Copy every line of the records that includes the word "apart".

DATA
:::

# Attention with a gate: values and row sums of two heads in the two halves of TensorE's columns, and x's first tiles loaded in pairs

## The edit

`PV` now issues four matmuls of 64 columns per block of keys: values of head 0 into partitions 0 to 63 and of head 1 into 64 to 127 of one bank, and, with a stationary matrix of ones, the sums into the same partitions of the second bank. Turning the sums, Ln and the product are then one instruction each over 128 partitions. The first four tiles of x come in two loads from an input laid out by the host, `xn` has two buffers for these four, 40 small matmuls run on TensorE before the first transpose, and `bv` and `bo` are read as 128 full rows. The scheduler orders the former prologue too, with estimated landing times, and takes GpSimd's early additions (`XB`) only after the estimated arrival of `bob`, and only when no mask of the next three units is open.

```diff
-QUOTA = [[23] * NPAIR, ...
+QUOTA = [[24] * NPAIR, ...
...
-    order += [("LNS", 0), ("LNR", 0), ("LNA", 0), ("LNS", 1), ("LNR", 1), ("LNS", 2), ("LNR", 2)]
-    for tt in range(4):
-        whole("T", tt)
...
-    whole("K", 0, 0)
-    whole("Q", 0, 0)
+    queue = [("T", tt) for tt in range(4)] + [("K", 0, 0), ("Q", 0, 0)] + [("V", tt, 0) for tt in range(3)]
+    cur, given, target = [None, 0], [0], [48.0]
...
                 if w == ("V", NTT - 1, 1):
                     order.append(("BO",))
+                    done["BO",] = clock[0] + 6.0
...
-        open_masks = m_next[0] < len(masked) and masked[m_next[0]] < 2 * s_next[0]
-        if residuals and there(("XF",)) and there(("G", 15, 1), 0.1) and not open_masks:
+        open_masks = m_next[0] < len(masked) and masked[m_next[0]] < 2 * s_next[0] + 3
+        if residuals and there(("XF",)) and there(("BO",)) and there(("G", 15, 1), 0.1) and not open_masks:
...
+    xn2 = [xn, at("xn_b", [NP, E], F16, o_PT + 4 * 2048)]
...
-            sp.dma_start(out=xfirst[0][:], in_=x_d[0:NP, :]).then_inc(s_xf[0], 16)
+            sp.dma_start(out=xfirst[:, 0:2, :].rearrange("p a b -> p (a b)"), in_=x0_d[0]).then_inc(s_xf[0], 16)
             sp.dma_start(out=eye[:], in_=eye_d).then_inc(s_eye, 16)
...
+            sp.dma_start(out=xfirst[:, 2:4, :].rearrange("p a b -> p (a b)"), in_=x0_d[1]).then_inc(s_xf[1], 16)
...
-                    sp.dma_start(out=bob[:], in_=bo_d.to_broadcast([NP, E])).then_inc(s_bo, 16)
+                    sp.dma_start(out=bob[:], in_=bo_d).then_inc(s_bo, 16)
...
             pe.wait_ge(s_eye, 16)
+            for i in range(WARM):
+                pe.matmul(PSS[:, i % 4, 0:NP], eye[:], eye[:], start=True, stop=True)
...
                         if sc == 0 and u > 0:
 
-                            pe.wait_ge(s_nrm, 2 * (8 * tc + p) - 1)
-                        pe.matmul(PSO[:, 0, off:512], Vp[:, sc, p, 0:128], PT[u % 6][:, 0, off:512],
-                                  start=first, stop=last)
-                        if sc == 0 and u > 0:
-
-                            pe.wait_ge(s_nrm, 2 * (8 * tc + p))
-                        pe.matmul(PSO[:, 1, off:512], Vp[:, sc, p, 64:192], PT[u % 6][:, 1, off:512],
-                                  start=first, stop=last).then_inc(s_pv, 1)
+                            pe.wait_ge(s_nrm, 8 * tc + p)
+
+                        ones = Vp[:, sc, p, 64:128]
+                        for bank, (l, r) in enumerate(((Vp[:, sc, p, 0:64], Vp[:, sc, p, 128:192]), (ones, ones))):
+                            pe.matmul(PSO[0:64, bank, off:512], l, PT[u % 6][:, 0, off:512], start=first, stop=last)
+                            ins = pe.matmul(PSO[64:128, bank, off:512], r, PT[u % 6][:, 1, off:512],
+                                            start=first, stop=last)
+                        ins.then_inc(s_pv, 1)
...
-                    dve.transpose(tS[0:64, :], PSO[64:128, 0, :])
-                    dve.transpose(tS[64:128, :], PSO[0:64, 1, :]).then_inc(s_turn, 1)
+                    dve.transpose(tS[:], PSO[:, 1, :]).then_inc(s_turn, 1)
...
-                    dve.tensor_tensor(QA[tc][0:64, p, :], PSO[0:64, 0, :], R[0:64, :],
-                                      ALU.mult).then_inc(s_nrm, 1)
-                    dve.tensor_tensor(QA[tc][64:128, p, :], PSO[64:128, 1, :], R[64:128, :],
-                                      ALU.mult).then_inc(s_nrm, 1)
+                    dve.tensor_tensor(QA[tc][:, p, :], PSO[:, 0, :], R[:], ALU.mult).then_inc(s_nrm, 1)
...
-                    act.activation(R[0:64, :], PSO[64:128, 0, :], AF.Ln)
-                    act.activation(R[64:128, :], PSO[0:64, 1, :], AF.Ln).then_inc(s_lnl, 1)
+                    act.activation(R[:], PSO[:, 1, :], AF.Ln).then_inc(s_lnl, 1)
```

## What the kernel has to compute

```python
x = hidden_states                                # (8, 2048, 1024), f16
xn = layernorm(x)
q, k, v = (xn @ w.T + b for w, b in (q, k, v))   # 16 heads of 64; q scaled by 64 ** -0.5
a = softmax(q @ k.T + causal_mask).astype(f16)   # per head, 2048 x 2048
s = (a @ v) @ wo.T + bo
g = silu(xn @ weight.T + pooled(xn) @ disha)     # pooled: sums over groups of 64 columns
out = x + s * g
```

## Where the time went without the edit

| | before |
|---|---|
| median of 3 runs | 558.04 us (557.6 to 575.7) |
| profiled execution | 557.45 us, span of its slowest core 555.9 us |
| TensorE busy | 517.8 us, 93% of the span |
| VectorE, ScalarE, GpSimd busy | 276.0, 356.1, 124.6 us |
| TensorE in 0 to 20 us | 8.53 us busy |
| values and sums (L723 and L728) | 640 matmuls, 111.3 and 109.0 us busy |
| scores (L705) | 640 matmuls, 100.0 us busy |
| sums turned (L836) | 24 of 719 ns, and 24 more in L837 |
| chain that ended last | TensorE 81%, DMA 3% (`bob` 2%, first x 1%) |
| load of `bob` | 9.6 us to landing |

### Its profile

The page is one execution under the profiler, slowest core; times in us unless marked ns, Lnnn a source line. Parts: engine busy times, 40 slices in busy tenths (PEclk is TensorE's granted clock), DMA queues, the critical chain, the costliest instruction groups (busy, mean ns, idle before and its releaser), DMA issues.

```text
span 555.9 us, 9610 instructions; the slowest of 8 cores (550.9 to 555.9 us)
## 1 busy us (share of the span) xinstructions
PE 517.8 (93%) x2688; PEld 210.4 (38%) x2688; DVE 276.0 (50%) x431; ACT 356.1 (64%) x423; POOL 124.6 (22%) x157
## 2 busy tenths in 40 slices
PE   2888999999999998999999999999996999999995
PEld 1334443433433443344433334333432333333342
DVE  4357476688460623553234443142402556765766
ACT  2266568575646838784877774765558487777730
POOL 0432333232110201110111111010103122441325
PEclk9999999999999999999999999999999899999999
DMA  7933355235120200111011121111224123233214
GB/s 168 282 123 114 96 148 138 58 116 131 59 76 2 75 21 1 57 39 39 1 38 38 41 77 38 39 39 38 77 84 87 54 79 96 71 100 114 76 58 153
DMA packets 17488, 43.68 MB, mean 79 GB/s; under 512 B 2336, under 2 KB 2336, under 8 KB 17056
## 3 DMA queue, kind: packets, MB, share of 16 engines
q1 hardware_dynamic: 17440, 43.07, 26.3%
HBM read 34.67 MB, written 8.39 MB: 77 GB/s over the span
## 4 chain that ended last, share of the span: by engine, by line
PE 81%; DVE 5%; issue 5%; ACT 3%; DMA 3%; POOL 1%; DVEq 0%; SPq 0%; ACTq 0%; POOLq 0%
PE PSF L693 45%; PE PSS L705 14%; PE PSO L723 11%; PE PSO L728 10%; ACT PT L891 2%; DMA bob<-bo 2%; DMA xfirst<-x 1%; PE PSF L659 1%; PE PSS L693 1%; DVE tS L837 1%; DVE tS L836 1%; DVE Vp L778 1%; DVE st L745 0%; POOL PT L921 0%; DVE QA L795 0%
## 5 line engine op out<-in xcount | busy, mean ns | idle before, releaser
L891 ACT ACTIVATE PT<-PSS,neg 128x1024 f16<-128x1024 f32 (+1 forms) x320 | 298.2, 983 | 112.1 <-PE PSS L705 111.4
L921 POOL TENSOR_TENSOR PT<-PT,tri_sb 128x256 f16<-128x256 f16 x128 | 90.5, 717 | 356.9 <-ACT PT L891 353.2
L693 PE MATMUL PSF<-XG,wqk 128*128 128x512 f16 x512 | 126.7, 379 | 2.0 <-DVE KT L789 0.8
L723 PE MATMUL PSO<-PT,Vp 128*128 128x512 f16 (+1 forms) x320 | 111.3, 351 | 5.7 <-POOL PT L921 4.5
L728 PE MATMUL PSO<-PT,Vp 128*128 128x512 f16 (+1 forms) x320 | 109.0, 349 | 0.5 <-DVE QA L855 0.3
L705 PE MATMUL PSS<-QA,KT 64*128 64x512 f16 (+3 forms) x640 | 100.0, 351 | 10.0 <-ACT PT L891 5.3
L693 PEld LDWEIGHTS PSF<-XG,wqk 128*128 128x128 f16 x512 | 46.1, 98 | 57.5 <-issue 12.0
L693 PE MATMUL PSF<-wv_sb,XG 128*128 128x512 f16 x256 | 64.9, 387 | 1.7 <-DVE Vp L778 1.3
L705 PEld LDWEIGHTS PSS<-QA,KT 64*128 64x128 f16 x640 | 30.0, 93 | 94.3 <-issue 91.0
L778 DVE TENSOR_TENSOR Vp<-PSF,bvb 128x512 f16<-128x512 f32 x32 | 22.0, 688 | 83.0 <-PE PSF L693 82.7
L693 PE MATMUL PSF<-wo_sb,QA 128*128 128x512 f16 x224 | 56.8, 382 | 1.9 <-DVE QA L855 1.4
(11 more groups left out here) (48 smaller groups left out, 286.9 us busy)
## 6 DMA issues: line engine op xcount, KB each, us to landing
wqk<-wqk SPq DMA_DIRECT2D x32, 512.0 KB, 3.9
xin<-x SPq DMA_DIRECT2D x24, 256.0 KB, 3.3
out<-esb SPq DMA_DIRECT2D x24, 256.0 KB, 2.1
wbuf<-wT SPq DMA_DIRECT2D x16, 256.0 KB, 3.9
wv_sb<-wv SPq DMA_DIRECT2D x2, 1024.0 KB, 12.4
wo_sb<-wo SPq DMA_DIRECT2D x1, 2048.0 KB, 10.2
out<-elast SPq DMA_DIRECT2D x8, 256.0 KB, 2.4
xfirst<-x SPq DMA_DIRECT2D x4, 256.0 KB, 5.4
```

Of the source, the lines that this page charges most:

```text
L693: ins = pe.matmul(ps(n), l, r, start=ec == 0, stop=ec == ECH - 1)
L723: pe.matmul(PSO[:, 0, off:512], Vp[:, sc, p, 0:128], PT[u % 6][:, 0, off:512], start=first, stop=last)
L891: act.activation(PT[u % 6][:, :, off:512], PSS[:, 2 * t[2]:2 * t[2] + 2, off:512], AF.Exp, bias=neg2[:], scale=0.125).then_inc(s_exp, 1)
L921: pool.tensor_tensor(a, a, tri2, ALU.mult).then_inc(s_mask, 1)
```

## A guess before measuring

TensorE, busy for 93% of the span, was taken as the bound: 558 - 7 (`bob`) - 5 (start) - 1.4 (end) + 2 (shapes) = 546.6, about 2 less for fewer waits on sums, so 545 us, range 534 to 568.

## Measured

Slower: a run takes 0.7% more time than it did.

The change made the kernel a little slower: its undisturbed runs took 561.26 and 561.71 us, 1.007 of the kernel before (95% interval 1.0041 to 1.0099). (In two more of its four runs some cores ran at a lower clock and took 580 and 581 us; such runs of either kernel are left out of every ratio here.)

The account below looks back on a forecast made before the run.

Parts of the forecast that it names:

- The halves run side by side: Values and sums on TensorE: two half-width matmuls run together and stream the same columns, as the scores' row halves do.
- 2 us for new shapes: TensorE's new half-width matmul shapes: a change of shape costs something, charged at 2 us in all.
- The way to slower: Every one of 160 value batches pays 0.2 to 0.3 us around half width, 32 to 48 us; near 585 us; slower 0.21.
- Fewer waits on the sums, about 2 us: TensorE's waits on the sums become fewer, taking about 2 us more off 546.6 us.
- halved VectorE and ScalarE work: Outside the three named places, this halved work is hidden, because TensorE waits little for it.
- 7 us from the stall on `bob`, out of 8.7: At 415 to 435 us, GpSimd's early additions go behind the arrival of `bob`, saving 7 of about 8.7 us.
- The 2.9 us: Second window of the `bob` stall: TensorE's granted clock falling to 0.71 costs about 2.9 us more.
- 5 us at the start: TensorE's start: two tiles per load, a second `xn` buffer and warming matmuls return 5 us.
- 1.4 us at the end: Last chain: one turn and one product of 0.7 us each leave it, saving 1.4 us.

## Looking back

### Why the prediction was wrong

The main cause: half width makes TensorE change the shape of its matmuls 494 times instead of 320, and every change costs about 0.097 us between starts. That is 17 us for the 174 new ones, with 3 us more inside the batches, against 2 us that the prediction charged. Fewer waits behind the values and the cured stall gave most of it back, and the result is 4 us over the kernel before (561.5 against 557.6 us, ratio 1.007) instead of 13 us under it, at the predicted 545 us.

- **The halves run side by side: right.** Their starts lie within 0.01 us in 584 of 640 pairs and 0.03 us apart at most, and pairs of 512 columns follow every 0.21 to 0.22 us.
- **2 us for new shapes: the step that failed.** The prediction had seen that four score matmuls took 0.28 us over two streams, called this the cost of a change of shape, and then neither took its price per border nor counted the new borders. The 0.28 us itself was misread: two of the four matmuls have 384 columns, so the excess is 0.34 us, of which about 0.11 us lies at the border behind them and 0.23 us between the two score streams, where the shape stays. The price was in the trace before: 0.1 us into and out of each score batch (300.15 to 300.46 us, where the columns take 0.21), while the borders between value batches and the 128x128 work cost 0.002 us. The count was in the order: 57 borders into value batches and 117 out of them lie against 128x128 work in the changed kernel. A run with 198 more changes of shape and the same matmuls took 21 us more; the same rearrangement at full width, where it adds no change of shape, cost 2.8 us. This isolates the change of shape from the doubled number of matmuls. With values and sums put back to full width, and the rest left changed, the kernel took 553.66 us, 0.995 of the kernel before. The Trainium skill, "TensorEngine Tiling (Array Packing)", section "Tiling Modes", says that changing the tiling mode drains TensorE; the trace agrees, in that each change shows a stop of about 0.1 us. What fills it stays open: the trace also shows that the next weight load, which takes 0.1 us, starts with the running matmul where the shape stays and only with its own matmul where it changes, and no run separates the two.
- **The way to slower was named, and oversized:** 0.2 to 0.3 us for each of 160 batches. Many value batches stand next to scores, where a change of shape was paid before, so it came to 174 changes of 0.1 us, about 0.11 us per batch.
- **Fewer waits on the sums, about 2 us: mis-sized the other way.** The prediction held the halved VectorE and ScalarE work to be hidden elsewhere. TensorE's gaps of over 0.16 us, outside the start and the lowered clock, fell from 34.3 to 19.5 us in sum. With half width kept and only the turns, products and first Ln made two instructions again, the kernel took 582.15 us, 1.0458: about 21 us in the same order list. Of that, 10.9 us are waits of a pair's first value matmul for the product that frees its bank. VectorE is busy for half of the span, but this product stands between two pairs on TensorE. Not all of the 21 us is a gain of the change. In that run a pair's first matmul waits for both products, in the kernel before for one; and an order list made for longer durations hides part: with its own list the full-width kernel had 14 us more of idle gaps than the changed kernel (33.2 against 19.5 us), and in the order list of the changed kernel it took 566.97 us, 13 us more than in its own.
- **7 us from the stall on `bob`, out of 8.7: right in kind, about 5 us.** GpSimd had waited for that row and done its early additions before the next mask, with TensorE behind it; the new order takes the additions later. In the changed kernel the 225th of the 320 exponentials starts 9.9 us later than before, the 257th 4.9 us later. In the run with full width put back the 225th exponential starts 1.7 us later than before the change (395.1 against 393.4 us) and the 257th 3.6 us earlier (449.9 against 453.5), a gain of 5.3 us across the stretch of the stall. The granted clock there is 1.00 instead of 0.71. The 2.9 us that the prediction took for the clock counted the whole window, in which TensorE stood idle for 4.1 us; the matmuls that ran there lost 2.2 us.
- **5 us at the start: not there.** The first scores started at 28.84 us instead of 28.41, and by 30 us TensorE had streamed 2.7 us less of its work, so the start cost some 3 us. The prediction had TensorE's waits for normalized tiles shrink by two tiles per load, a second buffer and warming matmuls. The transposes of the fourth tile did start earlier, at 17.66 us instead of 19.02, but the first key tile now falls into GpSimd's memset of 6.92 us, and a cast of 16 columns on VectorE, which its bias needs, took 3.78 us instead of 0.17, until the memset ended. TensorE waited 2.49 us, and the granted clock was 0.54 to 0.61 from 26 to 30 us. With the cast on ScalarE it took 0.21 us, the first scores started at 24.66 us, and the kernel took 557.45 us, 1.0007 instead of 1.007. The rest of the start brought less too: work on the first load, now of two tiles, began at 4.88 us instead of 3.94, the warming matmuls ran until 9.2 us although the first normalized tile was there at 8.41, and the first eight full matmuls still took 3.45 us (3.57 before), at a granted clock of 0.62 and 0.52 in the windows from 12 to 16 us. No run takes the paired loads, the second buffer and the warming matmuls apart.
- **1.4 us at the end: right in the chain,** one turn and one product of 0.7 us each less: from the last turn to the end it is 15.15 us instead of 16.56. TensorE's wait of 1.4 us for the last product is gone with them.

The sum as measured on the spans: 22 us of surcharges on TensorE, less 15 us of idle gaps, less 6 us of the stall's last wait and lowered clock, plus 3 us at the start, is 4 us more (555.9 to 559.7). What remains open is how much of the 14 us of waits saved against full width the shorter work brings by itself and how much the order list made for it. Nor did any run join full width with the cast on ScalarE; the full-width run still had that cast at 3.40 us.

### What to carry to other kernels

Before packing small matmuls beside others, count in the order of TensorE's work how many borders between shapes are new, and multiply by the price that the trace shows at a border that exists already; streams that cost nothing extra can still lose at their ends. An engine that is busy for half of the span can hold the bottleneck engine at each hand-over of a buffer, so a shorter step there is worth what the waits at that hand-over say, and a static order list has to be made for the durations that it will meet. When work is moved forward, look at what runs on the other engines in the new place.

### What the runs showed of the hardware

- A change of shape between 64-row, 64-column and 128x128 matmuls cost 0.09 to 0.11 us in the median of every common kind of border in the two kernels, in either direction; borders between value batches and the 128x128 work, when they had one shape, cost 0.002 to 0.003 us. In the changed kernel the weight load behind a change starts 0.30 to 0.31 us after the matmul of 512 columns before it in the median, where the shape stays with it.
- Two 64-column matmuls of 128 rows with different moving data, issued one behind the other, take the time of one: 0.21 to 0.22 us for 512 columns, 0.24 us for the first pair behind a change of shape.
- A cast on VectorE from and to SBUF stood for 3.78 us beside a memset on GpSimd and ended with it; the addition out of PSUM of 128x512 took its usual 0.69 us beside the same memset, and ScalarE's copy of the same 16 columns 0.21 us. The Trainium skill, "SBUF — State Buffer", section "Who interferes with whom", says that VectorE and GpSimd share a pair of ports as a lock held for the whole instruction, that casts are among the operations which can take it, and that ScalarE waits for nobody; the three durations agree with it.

:::

OUTPUT OF THE TASK
- **The halves run side by side: right.** Their starts lie within 0.01 us in 584 of 640 pairs and 0.03 us apart at most, and pairs of 512 columns follow every 0.21 to 0.22 us.
- **5 us at the start: not there.** The first scores started at 28.84 us instead of 28.41, and by 30 us TensorE had streamed 2.7 us less of its work, so the start cost some 3 us. The prediction had TensorE's waits for normalized tiles shrink by two tiles per load, a second buffer and warming matmuls. The transposes of the fourth tile did start earlier, at 17.66 us instead of 19.02, but the first key tile now falls into GpSimd's memset of 6.92 us, and a cast of 16 columns on VectorE, which its bias needs, took 3.78 us instead of 0.17, until the memset ended. TensorE waited 2.49 us, and the granted clock was 0.54 to 0.61 from 26 to 30 us. With the cast on ScalarE it took 0.21 us, the first scores started at 24.66 us, and the kernel took 557.45 us, 1.0007 instead of 1.007. The rest of the start brought less too: work on the first load, now of two tiles, began at 4.88 us instead of 3.94, the warming matmuls ran until 9.2 us although the first normalized tile was there at 8.41, and the first eight full matmuls still took 3.45 us (3.57 before), at a granted clock of 0.62 and 0.52 in the windows from 12 to 16 us. No run takes the paired loads, the second buffer and the warming matmuls apart.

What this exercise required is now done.